Moreover, the geometric quality of the refined model has evaluated using the Ramachandran plot by the PROCHECK server. The quality of the predicted model was investigated before refinement and after the refinement process. Fig. 6 A shows the main Ramachandran plot for the 3D model before the refining process. Also, the Ramachandran plot for the refined model has shown in Fig. 6 B. The Ramachandran plot results of the initial structure of the designed vaccine included 59.1% in most favored regions while these proportions in the refined model were 78.7% that confirmed the refining process.
Furthermore, to validate the binding affinity and interaction of the peptide vaccine with TLR3, TLR4, MHC I, and MHC II molecules, the molecular docking process has been performed in the antibody-mode of the Cluspro 2.0 server. Results of docking scores in the antibody-mode included the lowest energy of -434.3, -515.1, -602.1, and -567.3 Kcal.mol-1 for MHC I, MHC II, TLR3, and TLR4, respectively (Table 5). Also, this server predicted a 3D structure for the docked molecules models (Fig. 7).
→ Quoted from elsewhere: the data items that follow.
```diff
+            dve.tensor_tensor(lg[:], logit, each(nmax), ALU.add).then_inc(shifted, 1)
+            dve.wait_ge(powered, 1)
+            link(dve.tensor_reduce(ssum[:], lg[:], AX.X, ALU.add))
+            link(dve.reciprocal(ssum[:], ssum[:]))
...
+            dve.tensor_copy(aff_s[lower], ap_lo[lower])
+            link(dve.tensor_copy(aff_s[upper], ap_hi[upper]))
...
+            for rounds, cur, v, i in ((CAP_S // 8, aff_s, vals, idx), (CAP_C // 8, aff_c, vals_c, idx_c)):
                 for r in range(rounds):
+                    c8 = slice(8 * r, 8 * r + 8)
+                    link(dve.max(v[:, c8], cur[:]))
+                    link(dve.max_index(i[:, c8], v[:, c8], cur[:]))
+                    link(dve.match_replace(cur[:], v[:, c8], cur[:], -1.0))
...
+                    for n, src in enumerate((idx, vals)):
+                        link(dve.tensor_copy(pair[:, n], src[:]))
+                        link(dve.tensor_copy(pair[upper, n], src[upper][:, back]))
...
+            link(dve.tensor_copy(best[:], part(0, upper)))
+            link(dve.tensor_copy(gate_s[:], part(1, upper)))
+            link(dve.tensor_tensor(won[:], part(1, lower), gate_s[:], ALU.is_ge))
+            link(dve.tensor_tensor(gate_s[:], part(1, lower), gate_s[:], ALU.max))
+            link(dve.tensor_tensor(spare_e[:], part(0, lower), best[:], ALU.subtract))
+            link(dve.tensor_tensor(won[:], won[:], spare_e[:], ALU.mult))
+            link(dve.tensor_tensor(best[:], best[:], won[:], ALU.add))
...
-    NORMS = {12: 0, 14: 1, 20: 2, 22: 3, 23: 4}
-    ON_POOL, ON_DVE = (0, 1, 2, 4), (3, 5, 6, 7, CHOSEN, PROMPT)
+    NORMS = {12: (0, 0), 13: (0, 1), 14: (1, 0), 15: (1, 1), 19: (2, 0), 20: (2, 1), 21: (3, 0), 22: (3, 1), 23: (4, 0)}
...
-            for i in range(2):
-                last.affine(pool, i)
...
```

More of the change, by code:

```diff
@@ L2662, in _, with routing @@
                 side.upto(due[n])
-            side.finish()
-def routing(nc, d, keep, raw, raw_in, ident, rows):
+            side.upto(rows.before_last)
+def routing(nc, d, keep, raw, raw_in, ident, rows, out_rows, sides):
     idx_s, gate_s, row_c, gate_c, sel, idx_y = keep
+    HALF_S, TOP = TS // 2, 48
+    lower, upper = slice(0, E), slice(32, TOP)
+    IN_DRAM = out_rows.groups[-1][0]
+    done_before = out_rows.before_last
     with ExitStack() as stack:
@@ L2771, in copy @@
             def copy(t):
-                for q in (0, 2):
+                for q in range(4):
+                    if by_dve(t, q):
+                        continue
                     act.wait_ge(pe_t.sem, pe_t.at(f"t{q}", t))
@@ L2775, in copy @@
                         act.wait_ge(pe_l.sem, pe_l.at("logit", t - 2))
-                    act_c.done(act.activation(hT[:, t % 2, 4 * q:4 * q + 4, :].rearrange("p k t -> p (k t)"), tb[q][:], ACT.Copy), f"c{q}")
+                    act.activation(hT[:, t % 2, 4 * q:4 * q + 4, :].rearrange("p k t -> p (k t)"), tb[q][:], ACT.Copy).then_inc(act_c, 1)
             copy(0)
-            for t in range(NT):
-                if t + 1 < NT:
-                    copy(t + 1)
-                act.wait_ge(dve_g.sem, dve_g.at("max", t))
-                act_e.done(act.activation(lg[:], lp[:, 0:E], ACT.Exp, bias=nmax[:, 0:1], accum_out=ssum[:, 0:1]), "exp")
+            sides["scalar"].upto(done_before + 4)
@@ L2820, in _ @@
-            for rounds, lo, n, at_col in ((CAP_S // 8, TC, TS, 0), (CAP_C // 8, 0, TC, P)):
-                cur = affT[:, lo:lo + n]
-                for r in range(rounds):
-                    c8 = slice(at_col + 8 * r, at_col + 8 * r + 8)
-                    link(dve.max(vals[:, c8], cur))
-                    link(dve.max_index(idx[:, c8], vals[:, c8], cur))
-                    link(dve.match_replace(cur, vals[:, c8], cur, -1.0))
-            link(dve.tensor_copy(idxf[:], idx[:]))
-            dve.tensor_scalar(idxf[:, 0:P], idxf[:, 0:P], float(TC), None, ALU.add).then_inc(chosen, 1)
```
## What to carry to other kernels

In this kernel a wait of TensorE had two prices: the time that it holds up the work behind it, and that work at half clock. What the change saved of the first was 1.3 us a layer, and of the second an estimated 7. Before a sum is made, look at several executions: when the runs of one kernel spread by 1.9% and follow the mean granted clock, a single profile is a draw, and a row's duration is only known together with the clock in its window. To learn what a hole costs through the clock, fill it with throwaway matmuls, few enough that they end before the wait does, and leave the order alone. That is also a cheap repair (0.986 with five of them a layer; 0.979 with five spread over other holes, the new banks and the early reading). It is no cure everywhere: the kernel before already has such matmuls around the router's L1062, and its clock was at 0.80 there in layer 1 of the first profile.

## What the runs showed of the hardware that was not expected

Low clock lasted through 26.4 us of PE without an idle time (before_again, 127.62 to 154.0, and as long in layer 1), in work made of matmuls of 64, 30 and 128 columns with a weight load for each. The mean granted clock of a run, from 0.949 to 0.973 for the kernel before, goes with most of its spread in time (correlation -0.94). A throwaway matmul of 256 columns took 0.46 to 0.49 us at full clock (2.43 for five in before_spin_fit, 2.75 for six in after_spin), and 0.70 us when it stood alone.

Back translation, codon optimization, and in silico cloning the candidate protein
While the bioinformatic and biochemical analysis was done on the constructed peptide vaccine, the amino acid sequence should be back-translated into nucleotide sequence and then inserted into an expression vector for expression in the bacterial system or other expression systems. For this goal, at first, the final amino acid sequence of peptide vaccine converted to nucleotide sequence using Snap-Gene 3.2.1 offline software. The nucleotide sequence was then optimized for codon usage in E. coli using the jcat server. For the next step, the restriction enzyme recognition site and polyhistidine tag added to the optimized nucleotide sequence. Also, the ORF frames for considering correct protein expression performed using the Snapp-Gene 3.2.1 software. Finally, the cloning of the nucleotide sequence into the PET 21 expression vector has simulated by using Snapp-Gene 3.2.1 offline software (Fig. 8).